Дуэль в Кабуле | страница 6



Ян внимательно слушал. Байрон был его любимейшим поэтом, он знал наизусть гневные байроновские строки против тирании, лицемерия, коварства.

Ян не мог простить Британии и того, что она томила в заточении Наполеона, так подло обманутого, когда он искал убежища на «Беллорофоне».

… Было уже близко к полуночи, когда Гурчин предложил разойтись, чтобы дать отдых дорогому гостю, да и самим вкусить от Морфея. Учитель словесности Юзеф Гурчин любил красиво выразиться…

Когда все ушли и Гурчин увел Сузина в свой кабинетик, Ян удалился в свою комнату.

Он вынул из ящика тетрадь с дневником и в конце записи, отмеченной 15 ноября и сделанной до начала собрания, приписал:

«Силу измеряй намерением, а не намерение силой. Польша разобьет свои цепи и воспрянет к свободе. Мы это сделаем».

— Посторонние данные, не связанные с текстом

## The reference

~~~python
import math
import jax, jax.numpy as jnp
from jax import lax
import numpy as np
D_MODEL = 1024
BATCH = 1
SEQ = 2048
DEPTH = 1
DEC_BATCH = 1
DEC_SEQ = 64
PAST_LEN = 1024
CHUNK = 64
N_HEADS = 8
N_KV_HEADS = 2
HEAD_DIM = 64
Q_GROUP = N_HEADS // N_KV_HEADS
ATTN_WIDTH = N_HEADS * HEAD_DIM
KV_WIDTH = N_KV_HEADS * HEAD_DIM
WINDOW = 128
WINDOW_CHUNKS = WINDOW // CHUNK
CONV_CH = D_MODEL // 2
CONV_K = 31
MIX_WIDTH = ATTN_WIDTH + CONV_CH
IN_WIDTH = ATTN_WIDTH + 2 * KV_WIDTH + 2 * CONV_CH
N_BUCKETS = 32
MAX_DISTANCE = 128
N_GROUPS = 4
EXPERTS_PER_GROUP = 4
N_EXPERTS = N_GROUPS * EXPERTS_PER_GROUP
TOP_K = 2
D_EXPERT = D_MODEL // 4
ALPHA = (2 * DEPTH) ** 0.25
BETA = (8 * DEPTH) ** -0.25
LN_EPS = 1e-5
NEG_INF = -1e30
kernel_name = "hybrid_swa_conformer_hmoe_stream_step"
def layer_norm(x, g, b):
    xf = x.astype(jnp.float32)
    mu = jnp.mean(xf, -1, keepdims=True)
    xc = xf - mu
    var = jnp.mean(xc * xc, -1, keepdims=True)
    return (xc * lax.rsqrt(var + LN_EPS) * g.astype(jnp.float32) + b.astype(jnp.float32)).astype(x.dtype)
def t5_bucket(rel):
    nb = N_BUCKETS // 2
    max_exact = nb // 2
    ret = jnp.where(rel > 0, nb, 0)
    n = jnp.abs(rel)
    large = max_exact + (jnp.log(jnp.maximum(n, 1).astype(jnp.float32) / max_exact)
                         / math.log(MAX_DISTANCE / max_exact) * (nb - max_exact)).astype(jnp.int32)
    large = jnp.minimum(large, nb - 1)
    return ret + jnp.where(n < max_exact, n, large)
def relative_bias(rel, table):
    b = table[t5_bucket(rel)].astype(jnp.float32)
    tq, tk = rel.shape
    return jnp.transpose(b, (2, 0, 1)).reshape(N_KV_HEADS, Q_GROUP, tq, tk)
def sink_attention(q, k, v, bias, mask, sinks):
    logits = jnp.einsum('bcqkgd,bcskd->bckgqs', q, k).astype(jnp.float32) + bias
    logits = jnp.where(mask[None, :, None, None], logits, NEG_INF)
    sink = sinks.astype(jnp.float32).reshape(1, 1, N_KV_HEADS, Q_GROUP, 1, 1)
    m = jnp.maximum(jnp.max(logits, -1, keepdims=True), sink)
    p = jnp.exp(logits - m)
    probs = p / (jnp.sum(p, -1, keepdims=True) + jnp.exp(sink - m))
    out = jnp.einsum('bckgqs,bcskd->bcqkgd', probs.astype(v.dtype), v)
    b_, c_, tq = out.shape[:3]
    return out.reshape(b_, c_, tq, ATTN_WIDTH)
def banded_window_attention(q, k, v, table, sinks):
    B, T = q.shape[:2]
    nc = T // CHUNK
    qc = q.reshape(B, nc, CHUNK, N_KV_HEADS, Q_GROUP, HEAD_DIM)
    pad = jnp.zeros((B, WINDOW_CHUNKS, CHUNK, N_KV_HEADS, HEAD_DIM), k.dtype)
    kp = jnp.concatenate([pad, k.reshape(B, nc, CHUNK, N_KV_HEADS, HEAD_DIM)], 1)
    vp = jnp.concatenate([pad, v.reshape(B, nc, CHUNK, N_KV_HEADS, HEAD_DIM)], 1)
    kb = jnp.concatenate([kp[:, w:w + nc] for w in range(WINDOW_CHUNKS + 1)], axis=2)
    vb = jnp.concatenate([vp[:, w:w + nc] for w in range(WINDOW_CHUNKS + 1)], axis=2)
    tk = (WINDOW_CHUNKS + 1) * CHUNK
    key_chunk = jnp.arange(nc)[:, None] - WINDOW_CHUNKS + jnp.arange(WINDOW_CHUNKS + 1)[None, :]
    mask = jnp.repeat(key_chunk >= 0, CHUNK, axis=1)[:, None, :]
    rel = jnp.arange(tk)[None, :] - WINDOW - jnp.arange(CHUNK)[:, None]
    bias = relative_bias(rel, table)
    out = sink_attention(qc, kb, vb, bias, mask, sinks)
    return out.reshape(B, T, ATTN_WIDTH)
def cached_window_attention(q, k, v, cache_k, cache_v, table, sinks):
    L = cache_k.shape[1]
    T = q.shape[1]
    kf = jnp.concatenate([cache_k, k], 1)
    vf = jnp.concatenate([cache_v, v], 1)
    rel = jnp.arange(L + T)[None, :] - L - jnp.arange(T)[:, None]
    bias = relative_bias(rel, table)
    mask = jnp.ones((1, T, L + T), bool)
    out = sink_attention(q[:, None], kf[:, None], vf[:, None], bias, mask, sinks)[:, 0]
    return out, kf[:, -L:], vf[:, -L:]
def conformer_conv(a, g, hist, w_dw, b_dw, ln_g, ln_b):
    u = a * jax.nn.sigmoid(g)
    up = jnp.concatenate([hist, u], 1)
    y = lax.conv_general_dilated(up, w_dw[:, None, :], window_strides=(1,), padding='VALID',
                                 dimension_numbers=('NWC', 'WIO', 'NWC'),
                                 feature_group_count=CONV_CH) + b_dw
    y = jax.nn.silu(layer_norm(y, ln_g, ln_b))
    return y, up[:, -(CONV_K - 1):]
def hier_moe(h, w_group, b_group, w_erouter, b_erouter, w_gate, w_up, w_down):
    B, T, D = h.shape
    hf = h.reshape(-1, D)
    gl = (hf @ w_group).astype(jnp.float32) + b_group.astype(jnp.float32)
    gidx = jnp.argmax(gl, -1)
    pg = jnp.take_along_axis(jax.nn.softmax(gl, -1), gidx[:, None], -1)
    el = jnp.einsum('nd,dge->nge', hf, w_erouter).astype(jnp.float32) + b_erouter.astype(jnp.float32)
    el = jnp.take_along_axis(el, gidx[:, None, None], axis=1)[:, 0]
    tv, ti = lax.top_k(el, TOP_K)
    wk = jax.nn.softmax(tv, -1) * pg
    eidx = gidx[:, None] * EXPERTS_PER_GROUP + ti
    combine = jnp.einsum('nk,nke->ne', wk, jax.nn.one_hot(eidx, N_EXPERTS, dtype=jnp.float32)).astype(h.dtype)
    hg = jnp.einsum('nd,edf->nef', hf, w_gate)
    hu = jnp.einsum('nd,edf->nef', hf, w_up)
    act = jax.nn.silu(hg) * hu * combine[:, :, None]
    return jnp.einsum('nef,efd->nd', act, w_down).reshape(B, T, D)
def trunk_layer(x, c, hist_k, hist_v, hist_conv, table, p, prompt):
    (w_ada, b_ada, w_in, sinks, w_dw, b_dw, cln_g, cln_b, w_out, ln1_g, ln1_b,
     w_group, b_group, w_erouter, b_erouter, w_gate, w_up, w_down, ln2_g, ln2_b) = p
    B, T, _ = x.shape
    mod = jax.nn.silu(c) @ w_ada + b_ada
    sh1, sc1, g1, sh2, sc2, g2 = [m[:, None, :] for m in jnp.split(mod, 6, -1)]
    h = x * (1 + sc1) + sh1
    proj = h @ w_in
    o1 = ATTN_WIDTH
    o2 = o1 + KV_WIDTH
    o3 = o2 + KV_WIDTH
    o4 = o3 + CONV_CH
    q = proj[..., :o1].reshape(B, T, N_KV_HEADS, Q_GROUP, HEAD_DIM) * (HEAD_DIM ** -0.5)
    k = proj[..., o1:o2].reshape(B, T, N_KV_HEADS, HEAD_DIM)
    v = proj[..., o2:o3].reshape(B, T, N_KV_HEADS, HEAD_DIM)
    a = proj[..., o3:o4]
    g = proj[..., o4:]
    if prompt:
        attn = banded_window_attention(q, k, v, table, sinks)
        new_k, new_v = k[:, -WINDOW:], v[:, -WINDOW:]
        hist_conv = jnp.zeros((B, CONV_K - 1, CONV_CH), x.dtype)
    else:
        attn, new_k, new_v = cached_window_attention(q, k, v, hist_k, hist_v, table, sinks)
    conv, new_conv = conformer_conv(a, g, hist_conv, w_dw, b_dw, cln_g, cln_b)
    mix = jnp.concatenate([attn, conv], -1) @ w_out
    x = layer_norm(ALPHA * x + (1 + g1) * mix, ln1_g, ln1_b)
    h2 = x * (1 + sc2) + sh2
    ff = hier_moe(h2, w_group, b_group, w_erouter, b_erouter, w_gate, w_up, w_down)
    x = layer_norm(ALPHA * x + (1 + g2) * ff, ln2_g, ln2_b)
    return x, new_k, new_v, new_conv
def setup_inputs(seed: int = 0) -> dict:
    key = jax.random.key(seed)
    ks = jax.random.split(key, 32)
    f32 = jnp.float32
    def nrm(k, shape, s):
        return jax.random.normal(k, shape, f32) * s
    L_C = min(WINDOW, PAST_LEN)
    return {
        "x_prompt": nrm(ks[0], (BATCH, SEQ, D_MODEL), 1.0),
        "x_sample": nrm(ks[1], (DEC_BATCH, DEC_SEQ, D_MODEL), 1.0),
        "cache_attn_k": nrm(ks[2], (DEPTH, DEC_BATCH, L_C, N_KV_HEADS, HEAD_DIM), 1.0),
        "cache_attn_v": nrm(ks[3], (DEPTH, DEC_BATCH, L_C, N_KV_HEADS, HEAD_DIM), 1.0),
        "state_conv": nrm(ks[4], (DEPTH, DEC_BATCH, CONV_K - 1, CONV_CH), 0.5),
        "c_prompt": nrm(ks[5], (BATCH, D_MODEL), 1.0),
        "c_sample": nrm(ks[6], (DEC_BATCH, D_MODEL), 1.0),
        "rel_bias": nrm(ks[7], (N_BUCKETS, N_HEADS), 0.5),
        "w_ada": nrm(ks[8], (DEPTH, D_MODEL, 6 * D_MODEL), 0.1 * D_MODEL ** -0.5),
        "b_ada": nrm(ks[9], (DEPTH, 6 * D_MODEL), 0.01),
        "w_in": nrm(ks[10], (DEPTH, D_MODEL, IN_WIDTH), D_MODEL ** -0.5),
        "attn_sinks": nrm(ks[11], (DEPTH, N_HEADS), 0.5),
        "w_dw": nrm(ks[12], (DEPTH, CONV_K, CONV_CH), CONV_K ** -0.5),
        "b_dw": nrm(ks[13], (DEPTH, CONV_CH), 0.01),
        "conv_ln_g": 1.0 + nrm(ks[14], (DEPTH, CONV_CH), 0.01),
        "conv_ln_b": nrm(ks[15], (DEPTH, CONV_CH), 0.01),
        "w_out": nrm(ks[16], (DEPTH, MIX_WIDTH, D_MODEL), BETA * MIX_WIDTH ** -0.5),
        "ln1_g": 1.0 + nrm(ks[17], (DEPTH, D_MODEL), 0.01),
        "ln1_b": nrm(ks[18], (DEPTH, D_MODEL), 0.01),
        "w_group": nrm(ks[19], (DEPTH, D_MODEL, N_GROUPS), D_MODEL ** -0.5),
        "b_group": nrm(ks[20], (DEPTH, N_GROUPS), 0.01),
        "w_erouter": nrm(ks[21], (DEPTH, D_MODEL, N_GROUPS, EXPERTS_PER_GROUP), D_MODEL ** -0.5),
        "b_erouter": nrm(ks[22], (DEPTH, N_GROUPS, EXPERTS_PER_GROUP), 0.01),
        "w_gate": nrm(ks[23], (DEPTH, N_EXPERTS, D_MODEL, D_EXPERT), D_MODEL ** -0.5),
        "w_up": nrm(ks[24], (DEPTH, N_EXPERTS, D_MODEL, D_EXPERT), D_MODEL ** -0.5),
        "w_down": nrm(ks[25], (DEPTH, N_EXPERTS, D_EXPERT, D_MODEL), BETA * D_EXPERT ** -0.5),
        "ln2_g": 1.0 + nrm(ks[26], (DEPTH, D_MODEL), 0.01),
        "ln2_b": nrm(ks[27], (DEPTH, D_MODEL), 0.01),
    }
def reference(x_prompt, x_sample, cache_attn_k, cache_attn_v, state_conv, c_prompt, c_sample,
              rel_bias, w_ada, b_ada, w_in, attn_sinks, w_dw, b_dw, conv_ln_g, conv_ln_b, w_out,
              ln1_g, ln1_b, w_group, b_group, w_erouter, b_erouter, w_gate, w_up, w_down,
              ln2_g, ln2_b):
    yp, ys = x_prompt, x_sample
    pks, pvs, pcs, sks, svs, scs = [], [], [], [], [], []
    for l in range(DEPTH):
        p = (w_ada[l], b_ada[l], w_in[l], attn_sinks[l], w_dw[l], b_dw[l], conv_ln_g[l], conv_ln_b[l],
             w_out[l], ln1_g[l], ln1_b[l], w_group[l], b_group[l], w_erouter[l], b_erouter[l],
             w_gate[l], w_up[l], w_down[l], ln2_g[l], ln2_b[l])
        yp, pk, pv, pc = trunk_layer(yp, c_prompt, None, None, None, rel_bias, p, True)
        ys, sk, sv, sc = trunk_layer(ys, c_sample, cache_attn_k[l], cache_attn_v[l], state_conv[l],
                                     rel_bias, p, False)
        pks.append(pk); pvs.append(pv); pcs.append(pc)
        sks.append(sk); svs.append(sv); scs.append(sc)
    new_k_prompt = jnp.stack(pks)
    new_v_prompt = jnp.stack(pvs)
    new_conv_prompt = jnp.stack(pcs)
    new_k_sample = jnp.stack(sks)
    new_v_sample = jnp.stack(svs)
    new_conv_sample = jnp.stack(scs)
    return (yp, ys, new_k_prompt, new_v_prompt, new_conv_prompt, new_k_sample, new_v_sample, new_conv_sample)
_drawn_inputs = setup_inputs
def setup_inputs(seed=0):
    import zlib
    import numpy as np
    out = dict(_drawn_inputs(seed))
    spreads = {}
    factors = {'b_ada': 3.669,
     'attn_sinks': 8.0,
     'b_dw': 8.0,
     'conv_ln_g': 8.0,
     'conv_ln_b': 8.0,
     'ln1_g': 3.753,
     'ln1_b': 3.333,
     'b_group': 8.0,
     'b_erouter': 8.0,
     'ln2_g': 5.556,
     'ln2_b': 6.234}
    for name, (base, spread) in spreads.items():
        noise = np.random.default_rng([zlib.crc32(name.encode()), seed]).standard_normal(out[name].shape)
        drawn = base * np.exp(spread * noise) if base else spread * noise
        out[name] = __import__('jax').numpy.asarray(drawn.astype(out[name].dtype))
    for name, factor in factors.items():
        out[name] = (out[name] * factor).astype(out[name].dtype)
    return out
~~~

Ян бережно просушил написанное, спрятал тетрадь в стол, разделся, задул свечу и лег.

3

Еще три месяца, и Александру исполнится шестнадцать лет… Академия Монтроз ничего больше не может дать своему не очень примерному ученику, кроме аттестата и благих пожеланий успеха в жизни.

Но как его достичь? Как отвоевать свое место на жизненном пиру младшему из четырех братьев в небогатой провинциальной семье? Старший брат изучает медицину в Лондоне, чтобы затем служить в Индии. Второй брат работает и учится в конторе у местного стряпчего, друга отца. Третий брат посвящает себя духовной карьере. И один лишь Александр не имеет никакой профессии: его не влечет ни хирургия, ни дебри британского судебного крючкотворства, ни служение богу. Да, он чувствует в себе призвание — он стремится к политической деятельности. Не зря же он так погружался в труды историков, неотрывно следя за перипетиями судеб народных, судеб человеческих…

Политика влекла его. Великий Питт уже в двадцать четыре года был премьер-министром. Но те героические времена ушли в прошлое. Теперь низменный Кестлри стоит на капитанском мостике гордого корабля, именуемого Альбионом. Нет, политической карьеры не сделать ему, безвестному провинциалу…

И еще размышлял юноша, уединившись в своей комнатке-келье. Фабриканты и купцы богатели. Безработные получили работу. Помещики наживались под защитой «хлебных законов», закрывших доступ дешевому русскому хлебу. Фермерам тоже кое-что перепадало из тех пенсов, которые городской люд переплачивал на каждом фунте хлеба. Многим что-либо доставалось из плодов победы…

А ему, Александру Бернсу, его сверстникам, младшим сыновьям не только в своих семьях, но и в своей стране, — им где искать своей доли в общей добыче?